My good friend Lisa, and the co-owner/creator of this site, shot me over the above picture the other day and I replied: “Hey, I just passed that sign on 287.” Or it pretty much seems I should have, seeing as these declarations are certainly applicable to our great Garden State.
Let’s take them one at a time, shall we?
Yes, we do speak 4 languages, and all of them fluently. English, yes. Goes without saying, no? Profanity. Yes, we have smashed together some of the most colorful X-rated phrases on the planet, so it’s not just the blue words we can spew but how indeed we spit them. Jersey. Yes, that is a language all its own. And you really have to be from our great state to understand it. And Sarcasm. As Carly Simon says, ‘Nobody does it better,’ and I believe it is one of our great cultural gifts.
Let me give you an example of how we use a bunch of the above (specifically, profanity, Jersey and sarcasm).
I have a friend, born and raised here, who moved to Florida about five years ago.
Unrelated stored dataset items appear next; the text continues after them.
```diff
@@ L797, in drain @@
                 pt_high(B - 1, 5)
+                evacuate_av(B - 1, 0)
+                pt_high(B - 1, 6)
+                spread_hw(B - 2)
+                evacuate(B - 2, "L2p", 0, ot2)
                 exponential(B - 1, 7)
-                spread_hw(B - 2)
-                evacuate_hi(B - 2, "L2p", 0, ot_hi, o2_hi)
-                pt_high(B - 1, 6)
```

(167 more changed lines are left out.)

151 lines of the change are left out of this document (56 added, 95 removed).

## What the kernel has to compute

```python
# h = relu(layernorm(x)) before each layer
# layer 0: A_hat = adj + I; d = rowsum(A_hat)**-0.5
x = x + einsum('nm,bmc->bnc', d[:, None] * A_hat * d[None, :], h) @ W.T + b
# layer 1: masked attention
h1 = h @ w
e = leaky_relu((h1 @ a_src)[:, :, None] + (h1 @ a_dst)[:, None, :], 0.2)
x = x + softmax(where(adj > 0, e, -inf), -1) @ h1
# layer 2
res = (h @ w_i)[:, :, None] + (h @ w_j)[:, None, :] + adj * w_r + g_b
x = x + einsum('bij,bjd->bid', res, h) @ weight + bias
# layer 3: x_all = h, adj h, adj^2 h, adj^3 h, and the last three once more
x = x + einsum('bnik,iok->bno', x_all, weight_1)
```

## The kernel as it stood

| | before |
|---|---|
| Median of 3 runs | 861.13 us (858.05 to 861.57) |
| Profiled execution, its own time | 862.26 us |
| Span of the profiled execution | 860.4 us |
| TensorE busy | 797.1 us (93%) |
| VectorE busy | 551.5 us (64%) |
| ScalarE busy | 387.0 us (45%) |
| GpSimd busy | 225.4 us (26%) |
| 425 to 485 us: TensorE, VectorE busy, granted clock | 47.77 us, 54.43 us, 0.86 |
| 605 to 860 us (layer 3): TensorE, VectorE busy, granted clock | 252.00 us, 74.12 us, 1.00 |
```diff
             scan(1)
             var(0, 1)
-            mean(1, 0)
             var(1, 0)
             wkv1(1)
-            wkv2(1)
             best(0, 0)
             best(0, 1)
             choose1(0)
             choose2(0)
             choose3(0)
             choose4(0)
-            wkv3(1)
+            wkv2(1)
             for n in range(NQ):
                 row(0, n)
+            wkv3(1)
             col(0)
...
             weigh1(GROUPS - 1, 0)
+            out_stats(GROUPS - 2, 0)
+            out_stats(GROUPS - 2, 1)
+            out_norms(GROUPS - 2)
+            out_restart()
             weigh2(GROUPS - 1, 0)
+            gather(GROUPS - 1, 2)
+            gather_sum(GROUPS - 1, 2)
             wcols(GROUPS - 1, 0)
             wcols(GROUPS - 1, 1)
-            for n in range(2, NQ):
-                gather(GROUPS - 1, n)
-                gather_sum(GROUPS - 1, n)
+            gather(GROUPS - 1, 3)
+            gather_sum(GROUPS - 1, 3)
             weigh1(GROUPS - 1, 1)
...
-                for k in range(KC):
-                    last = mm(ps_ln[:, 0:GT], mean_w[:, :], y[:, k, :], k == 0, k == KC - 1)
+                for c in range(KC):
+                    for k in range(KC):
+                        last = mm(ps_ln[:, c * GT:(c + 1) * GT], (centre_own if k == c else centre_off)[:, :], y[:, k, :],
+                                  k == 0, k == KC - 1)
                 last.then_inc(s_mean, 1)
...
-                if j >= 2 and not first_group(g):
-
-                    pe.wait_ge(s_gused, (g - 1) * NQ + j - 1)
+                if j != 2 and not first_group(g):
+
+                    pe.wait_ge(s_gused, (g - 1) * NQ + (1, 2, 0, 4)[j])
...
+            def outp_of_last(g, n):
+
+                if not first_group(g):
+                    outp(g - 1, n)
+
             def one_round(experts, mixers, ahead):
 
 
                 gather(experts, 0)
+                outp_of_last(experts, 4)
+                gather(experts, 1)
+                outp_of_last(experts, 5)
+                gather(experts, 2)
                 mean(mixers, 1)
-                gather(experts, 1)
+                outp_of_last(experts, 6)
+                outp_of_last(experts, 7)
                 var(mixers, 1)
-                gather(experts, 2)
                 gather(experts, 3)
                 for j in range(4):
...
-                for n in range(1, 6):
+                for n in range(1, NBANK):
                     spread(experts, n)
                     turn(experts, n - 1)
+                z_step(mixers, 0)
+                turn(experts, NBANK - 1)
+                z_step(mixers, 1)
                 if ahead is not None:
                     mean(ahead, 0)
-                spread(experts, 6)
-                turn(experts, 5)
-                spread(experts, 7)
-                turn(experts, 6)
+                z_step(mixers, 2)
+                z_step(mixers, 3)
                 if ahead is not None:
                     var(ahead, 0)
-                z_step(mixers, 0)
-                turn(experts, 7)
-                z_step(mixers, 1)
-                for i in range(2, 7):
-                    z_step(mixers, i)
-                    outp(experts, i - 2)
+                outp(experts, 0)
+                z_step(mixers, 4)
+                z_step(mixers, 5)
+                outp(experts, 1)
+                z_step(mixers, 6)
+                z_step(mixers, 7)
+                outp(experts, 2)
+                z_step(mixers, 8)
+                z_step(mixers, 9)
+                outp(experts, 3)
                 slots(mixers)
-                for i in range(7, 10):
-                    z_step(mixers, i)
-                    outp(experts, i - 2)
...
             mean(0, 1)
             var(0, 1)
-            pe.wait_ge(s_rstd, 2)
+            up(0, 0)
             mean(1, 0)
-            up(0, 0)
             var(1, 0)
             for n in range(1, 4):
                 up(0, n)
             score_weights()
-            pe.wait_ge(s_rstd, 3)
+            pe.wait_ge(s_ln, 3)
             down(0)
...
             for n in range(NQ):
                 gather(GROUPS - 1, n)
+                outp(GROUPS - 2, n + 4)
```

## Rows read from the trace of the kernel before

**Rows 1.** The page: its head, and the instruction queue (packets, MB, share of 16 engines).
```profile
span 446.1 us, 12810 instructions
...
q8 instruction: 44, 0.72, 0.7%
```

She is constantly telling me how in an instant of meeting someone she can tell they are from Jersey, as such by their speech as ‘tude (which is often the same thing). But she tells me all the time how her sarcasm isn’t so easily digestible to others not from here, something I have seen myself when I have traveled. One example is when somebody she is talking to tells her something that she finds surprising my friend often replies with her usual, “Get the **** out of here,” to which many a non-Jersian has said to her: “Why, do you want me to leave?”
Or there are these examples from what I do and have done…
I had a buddy in California, who when he’d ask me a question, and I’d reply, for clarification he’d usually follow up with, “Oh yeah, that’s cool. Is that where that is?” or with a “I never knew that” or some such. To which I would pretty much always reply, he told me (I never realized I was doing this) with a “Yeah, I don’t ******* know.” I’d immediately throw out my non-denial denial so in good old Jersey fashion I couldn’t be held accountable for my answer.
Or, the fantastically ambiguous Italian New Jersey-based (and I am of Italian descent on both sides so I am surely qualified to make this statement) “It is what it is,” when asked a pointed question about something I really don’t want to commit an answer to.
(Use it, it works.)
And yes, as the sign also says: The roads are rough, the attitude comes standard
I’m sure there are some New Jersey-centric books exploring the subject of New Jersey-language and ‘tude, either how they work together or separately. And I know that other places in the country and the whole world have their idiosyncrasies when it comes to what they say and how they say it. But I just know our Jerseyism runs deep and Lisa’s sign text prompted me today to give forth on what I feel are some of our better qualities.
Now, get the **** outta here, cause this is what it is.